Este Tribunal, ciertamente viene acogiendo en recursos de apelación contra sentencias absolutorias, la celebración, a instancia de parte, de Vista y en su caso la práctica de aquellas pruebas de carácter directo que interese la recurrente aunque hubieran sido ya practicadas en la primera instancia, -por tanto además de los específicos supuestos del artículo 790.3 LECR -, a efectos de posibilitar la revisión de la valoración de dichas pruebas de carácter directo que son tributarias del principio de inmediación y ello con base en la doctrina constitucional que el recurrente cita.

Ahora bien, esta solución no viene impuesta por la doctrina constitucional.

El TC nunca afirmó la obligatoriedad de la repetición de las pruebas directas en la apelación contra sentencias absolutorias, cuando la acusación que recurre lo insta.

Claramente lo recoge la STC 48/2008 del 11 de marzo : "....Ni la STC 167/2002 ni las numerosas Sentencias posteriores que han aplicado y perfilado su doctrina en torno a la garantías procesales de inmediación y contradicción han cuestionado por restrictivo el sistema que nuestro Ordenamiento jurídico establece como sistema de apelación penal, según la propia denominación legal.
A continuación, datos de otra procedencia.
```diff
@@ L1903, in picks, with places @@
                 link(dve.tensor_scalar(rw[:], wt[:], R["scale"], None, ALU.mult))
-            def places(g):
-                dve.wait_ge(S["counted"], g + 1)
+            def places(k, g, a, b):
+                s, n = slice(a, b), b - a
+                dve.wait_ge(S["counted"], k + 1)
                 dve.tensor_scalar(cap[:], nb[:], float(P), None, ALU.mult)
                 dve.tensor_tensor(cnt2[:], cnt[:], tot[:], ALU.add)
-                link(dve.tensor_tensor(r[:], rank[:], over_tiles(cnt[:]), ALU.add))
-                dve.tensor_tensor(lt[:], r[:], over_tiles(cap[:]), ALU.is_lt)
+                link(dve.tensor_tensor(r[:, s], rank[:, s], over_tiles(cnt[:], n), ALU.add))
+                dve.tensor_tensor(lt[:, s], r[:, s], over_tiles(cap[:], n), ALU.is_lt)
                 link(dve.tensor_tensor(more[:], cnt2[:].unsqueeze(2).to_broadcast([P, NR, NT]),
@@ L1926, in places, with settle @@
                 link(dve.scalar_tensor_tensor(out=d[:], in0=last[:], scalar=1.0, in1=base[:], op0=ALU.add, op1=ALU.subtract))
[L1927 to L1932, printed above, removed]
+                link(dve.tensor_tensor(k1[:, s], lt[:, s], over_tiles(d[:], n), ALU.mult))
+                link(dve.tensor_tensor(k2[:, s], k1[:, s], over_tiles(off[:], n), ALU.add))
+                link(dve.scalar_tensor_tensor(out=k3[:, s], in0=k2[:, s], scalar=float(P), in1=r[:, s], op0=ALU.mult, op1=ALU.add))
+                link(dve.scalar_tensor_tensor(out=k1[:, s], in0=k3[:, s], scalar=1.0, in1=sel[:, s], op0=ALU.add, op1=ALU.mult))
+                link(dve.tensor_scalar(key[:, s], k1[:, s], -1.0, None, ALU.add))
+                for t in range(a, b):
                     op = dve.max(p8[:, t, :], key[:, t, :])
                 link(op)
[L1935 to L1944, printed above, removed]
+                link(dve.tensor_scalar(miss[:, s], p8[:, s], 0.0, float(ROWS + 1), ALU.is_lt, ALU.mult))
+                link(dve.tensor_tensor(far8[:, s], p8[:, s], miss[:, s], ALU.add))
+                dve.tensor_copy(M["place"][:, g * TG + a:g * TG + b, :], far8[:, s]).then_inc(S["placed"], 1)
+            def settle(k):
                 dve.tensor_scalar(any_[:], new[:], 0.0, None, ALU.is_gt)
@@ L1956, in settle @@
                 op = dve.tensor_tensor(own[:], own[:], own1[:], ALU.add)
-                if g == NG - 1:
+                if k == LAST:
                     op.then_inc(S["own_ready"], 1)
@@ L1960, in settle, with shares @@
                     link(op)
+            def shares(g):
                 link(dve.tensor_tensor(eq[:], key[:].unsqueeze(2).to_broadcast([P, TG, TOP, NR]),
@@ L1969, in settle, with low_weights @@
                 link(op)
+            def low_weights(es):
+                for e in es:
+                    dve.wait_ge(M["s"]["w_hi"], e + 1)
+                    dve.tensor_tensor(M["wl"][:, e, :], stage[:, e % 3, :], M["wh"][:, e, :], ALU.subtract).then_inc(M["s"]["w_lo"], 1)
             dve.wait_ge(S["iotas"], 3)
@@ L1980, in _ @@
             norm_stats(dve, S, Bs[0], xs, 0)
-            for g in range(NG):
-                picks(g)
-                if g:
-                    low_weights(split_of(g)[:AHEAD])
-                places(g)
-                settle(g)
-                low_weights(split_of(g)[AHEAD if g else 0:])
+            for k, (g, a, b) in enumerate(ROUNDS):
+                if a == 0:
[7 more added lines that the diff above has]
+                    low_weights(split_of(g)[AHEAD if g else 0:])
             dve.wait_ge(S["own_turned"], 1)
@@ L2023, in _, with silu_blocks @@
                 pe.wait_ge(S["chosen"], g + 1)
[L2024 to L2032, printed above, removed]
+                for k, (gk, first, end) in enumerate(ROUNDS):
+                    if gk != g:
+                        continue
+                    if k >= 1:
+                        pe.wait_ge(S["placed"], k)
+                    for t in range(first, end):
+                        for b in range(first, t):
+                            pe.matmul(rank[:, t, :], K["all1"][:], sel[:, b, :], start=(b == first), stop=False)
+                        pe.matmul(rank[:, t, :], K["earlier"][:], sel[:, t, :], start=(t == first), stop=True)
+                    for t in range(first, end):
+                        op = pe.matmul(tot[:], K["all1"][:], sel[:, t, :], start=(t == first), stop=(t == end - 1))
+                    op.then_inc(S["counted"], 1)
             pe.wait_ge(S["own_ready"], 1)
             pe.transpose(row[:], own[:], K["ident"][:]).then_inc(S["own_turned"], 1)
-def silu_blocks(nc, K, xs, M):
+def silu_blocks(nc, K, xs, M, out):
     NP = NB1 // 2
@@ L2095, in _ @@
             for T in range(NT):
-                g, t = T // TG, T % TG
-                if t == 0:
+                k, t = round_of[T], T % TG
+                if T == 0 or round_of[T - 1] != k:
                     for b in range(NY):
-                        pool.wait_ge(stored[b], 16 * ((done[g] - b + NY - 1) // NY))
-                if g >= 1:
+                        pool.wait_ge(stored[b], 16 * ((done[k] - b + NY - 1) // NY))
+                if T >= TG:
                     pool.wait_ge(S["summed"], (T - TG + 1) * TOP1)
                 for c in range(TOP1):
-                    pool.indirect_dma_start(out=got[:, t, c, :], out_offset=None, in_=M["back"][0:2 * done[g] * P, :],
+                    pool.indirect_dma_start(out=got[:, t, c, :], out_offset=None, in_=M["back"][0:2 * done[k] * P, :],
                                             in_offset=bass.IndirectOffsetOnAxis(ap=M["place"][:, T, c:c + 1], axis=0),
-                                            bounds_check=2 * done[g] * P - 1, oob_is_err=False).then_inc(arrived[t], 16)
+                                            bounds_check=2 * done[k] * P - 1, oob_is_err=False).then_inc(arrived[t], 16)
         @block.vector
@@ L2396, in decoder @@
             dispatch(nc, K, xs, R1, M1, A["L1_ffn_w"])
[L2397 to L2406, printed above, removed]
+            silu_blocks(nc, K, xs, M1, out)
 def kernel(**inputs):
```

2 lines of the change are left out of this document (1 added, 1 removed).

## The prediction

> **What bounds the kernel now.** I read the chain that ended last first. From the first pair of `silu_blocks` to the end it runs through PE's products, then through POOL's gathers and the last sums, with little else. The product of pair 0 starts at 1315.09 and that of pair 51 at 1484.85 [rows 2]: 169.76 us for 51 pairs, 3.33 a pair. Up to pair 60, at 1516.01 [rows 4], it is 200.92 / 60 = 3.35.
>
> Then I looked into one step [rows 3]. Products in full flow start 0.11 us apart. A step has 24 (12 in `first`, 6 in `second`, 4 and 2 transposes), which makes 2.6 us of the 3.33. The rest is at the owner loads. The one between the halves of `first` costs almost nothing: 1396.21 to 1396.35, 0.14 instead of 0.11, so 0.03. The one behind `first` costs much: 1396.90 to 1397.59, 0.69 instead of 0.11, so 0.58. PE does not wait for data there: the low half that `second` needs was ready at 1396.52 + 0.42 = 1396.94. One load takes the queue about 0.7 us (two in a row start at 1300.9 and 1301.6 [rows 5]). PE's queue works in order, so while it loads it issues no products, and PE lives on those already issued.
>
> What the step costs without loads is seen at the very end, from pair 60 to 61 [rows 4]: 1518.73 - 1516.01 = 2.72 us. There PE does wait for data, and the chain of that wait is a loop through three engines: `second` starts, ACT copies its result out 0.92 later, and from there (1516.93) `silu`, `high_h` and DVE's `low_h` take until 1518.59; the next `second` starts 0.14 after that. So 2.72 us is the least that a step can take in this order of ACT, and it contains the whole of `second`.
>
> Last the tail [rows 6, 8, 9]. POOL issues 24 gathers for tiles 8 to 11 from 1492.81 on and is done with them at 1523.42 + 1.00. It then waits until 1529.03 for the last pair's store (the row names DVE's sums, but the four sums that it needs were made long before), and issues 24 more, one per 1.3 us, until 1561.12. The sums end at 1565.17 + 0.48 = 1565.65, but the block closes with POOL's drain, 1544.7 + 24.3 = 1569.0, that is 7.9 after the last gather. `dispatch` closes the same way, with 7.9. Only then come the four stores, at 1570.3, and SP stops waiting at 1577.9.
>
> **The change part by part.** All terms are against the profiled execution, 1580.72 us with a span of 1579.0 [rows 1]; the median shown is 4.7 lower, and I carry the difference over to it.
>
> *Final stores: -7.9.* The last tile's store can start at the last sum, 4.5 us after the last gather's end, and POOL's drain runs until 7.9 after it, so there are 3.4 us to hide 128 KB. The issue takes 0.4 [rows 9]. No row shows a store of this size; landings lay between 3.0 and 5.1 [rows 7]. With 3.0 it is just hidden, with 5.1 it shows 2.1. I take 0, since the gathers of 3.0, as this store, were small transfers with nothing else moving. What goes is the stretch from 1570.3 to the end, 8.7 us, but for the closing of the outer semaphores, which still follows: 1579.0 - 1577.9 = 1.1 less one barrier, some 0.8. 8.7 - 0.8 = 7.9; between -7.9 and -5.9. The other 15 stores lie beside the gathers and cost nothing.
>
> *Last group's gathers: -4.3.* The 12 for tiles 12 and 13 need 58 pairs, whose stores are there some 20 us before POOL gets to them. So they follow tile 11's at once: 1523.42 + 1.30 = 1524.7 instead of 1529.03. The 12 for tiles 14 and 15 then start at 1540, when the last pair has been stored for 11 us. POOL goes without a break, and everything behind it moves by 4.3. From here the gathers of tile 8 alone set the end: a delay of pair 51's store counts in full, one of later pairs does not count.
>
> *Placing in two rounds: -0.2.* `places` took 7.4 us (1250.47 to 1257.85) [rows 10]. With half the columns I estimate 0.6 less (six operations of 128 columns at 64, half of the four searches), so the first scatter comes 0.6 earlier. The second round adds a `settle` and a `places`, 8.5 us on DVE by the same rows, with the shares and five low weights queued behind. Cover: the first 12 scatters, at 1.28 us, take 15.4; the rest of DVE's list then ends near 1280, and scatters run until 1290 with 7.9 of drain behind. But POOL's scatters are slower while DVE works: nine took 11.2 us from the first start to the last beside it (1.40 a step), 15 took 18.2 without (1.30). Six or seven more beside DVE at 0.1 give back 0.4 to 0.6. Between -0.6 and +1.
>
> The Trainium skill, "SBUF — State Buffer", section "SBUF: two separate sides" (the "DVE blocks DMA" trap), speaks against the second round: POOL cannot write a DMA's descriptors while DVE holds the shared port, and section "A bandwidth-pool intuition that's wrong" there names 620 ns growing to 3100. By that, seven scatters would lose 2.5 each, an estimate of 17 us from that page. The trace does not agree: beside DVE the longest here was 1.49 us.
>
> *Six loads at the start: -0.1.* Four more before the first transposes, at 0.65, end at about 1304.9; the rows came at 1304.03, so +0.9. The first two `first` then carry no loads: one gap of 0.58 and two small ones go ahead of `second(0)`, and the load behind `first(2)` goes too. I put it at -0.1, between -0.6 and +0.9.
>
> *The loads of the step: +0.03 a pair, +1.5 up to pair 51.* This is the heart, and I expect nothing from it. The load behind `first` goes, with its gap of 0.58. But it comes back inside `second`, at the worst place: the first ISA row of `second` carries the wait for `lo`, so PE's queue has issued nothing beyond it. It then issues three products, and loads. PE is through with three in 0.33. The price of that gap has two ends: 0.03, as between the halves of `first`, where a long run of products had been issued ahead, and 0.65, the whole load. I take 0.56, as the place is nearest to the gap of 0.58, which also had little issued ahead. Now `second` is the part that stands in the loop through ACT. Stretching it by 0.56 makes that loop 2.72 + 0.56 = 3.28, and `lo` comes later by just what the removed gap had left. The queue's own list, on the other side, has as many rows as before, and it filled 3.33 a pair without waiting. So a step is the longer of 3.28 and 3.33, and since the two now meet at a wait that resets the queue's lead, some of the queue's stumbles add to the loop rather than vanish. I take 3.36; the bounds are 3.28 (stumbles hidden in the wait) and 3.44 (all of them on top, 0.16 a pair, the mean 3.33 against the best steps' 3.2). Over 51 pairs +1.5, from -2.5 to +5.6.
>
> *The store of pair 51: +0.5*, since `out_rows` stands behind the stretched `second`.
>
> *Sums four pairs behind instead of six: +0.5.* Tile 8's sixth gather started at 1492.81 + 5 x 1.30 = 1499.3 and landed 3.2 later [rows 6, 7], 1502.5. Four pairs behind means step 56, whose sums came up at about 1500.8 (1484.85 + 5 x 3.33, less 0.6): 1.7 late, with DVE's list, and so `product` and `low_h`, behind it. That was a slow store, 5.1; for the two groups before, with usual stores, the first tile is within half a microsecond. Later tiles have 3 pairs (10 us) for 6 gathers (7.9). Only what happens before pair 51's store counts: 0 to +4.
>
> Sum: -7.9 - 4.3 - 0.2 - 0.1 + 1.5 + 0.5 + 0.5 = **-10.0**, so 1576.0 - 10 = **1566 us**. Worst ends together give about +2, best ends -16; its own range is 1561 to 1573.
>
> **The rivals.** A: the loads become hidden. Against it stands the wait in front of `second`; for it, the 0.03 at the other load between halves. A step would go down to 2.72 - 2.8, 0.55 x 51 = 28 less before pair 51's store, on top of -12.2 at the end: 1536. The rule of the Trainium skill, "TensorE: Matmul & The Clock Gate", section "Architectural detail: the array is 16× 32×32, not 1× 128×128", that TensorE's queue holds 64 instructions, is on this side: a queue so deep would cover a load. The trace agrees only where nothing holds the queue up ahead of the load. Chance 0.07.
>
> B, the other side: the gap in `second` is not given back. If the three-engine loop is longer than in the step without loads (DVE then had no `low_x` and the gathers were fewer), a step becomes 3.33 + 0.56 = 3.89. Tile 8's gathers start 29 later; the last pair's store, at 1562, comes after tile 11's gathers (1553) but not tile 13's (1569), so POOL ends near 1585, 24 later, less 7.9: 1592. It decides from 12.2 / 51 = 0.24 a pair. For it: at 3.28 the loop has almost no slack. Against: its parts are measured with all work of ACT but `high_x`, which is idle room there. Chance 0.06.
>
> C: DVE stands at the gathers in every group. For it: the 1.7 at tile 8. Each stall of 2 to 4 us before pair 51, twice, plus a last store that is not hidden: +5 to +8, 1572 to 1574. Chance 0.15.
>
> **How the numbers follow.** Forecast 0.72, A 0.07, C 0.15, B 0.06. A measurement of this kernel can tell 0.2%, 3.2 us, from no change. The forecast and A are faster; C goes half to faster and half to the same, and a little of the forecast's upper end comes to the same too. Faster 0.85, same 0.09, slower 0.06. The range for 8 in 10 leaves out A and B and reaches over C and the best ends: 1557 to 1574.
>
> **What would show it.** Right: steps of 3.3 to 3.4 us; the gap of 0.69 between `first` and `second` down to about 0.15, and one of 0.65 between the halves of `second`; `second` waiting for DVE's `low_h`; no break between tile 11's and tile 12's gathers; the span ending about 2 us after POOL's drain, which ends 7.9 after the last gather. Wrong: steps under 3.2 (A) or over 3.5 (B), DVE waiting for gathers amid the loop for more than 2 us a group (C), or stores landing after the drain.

No es el objeto de nuestra doctrina el análisis constitucional de los supuestos en los que se puede apelar, o las razones por las que puede hacerse, o los casos en los que la revisión debe conformar la práctica y la valoración de la prueba" (.....) "La doctrina que parte de la STC 167/2002 no comporta que deban practicarse necesariamente nuevas pruebas en apelación cuando los recurrentes cuestionen los hechos declarados como probados, cuestión que sólo al legislador corresponde decidir en su competencia de configuración de los recursos penales, sino únicamente que al órgano judicial le está vedada la valoración de las pruebas personales que no se hayan practicado ante él: que "en el ejercicio de las facultades que el art. 795 LECrim otorga al Tribunal ad quem deben respetarse en todo caso las garantías constitucionales establecidas en el art. 24.2 CE" (FJ 11 ) ".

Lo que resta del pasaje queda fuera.